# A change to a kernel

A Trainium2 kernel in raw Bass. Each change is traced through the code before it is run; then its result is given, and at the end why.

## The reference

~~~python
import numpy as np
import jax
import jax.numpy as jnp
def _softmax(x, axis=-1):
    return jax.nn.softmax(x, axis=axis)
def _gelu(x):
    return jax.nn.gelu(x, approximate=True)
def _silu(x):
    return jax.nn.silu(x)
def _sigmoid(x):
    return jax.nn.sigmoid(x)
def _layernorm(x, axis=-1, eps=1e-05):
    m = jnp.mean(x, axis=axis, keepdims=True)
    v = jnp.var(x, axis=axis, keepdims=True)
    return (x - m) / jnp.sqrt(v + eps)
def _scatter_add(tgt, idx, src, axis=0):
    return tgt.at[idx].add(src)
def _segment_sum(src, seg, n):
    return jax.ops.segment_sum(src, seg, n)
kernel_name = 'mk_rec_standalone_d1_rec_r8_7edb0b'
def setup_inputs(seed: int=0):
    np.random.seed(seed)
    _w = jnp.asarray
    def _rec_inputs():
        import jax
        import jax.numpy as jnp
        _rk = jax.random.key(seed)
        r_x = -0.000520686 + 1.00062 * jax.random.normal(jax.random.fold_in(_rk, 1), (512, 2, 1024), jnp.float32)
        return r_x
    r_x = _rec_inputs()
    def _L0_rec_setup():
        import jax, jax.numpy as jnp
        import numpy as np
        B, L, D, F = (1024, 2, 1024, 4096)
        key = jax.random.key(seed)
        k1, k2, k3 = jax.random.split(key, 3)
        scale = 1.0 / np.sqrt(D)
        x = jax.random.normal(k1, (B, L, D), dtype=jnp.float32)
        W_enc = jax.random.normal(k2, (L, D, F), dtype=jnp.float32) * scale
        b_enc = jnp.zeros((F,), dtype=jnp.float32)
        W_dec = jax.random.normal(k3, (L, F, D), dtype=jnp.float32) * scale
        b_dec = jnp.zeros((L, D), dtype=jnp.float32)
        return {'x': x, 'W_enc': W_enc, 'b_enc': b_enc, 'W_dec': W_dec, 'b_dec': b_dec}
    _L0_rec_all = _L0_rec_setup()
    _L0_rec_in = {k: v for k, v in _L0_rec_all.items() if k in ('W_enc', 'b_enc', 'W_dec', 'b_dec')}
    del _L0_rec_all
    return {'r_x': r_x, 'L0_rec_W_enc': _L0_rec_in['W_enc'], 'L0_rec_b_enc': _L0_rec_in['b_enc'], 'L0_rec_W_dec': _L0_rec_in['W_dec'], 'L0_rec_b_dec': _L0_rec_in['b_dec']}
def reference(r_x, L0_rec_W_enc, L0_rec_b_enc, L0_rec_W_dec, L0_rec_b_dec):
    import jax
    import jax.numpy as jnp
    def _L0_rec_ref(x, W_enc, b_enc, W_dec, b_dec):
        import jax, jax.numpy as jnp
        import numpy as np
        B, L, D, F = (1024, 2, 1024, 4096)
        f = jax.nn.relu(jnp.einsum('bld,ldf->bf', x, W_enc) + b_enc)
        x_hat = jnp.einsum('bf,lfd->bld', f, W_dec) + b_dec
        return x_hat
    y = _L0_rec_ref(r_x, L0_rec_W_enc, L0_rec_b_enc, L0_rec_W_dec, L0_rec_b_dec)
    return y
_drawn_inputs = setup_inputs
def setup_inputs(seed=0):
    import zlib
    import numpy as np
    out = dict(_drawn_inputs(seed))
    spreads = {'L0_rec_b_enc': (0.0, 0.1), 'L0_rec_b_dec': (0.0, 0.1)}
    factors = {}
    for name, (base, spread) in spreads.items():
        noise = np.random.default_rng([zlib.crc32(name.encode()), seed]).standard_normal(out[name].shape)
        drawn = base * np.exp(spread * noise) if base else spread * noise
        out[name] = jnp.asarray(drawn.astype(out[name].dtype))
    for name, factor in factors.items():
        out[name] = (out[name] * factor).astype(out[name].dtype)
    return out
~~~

● **The problem**:
Give back the full listing exactly as it stands above.

● **Answer space**:
# A change to a kernel

A Trainium2 kernel in raw Bass. Each change is traced through the code before it is run; then its result is given, and at the end why.

## The reference

~~~python
import numpy as np
import jax
import jax.numpy as jnp
def _softmax(x, axis=-1):
    return jax.nn.softmax(x, axis=axis)
def _gelu(x):
    return jax.nn.gelu(x, approximate=True)
def _silu(x):
    return jax.nn.silu(x)
def _sigmoid(x):
    return jax.nn.sigmoid(x)
def _layernorm(x, axis=-1, eps=1e-05):
    m = jnp.mean(x, axis=axis, keepdims=True)
    v = jnp.var(x, axis=axis, keepdims=True)
    return (x - m) / jnp.sqrt(v + eps)
def _scatter_add(tgt, idx, src, axis=0):
    return tgt.at[idx].add(src)
def _segment_sum(src, seg, n):
    return jax.ops.segment_sum(src, seg, n)
kernel_name = 'mk_rec_standalone_d1_rec_r8_7edb0b'
def setup_inputs(seed: int=0):
    np.random.seed(seed)
    _w = jnp.asarray
    def _rec_inputs():
        import jax
        import jax.numpy as jnp
        _rk = jax.random.key(seed)
        r_x = -0.000520686 + 1.00062 * jax.random.normal(jax.random.fold_in(_rk, 1), (512, 2, 1024), jnp.float32)
        return r_x
    r_x = _rec_inputs()
    def _L0_rec_setup():
        import jax, jax.numpy as jnp
        import numpy as np
        B, L, D, F = (1024, 2, 1024, 4096)
        key = jax.random.key(seed)
        k1, k2, k3 = jax.random.split(key, 3)
        scale = 1.0 / np.sqrt(D)
        x = jax.random.normal(k1, (B, L, D), dtype=jnp.float32)
        W_enc = jax.random.normal(k2, (L, D, F), dtype=jnp.float32) * scale
        b_enc = jnp.zeros((F,), dtype=jnp.float32)
        W_dec = jax.random.normal(k3, (L, F, D), dtype=jnp.float32) * scale
        b_dec = jnp.zeros((L, D), dtype=jnp.float32)
        return {'x': x, 'W_enc': W_enc, 'b_enc': b_enc, 'W_dec': W_dec, 'b_dec': b_dec}
    _L0_rec_all = _L0_rec_setup()
    _L0_rec_in = {k: v for k, v in _L0_rec_all.items() if k in ('W_enc', 'b_enc', 'W_dec', 'b_dec')}
    del _L0_rec_all
    return {'r_x': r_x, 'L0_rec_W_enc': _L0_rec_in['W_enc'], 'L0_rec_b_enc': _L0_rec_in['b_enc'], 'L0_rec_W_dec': _L0_rec_in['W_dec'], 'L0_rec_b_dec': _L0_rec_in['b_dec']}
def reference(r_x, L0_rec_W_enc, L0_rec_b_enc, L0_rec_W_dec, L0_rec_b_dec):
    import jax
    import jax.numpy as jnp
    def _L0_rec_ref(x, W_enc, b_enc, W_dec, b_dec):
        import jax, jax.numpy as jnp
        import numpy as np
        B, L, D, F = (1024, 2, 1024, 4096)
        f = jax.nn.relu(jnp.einsum('bld,ldf->bf', x, W_enc) + b_enc)
        x_hat = jnp.einsum('bf,lfd->bld', f, W_dec) + b_dec
        return x_hat
    y = _L0_rec_ref(r_x, L0_rec_W_enc, L0_rec_b_enc, L0_rec_W_dec, L0_rec_b_dec)
    return y
_drawn_inputs = setup_inputs
def setup_inputs(seed=0):
    import zlib
    import numpy as np
    out = dict(_drawn_inputs(seed))
    spreads = {'L0_rec_b_enc': (0.0, 0.1), 'L0_rec_b_dec': (0.0, 0.1)}
    factors = {}
    for name, (base, spread) in spreads.items():
        noise = np.random.default_rng([zlib.crc32(name.encode()), seed]).standard_normal(out[name].shape)
        drawn = base * np.exp(spread * noise) if base else spread * noise
        out[name] = jnp.asarray(drawn.astype(out[name].dtype))
    for name, factor in factors.items():
        out[name] = (out[name] * factor).astype(out[name].dtype)
    return out
~~~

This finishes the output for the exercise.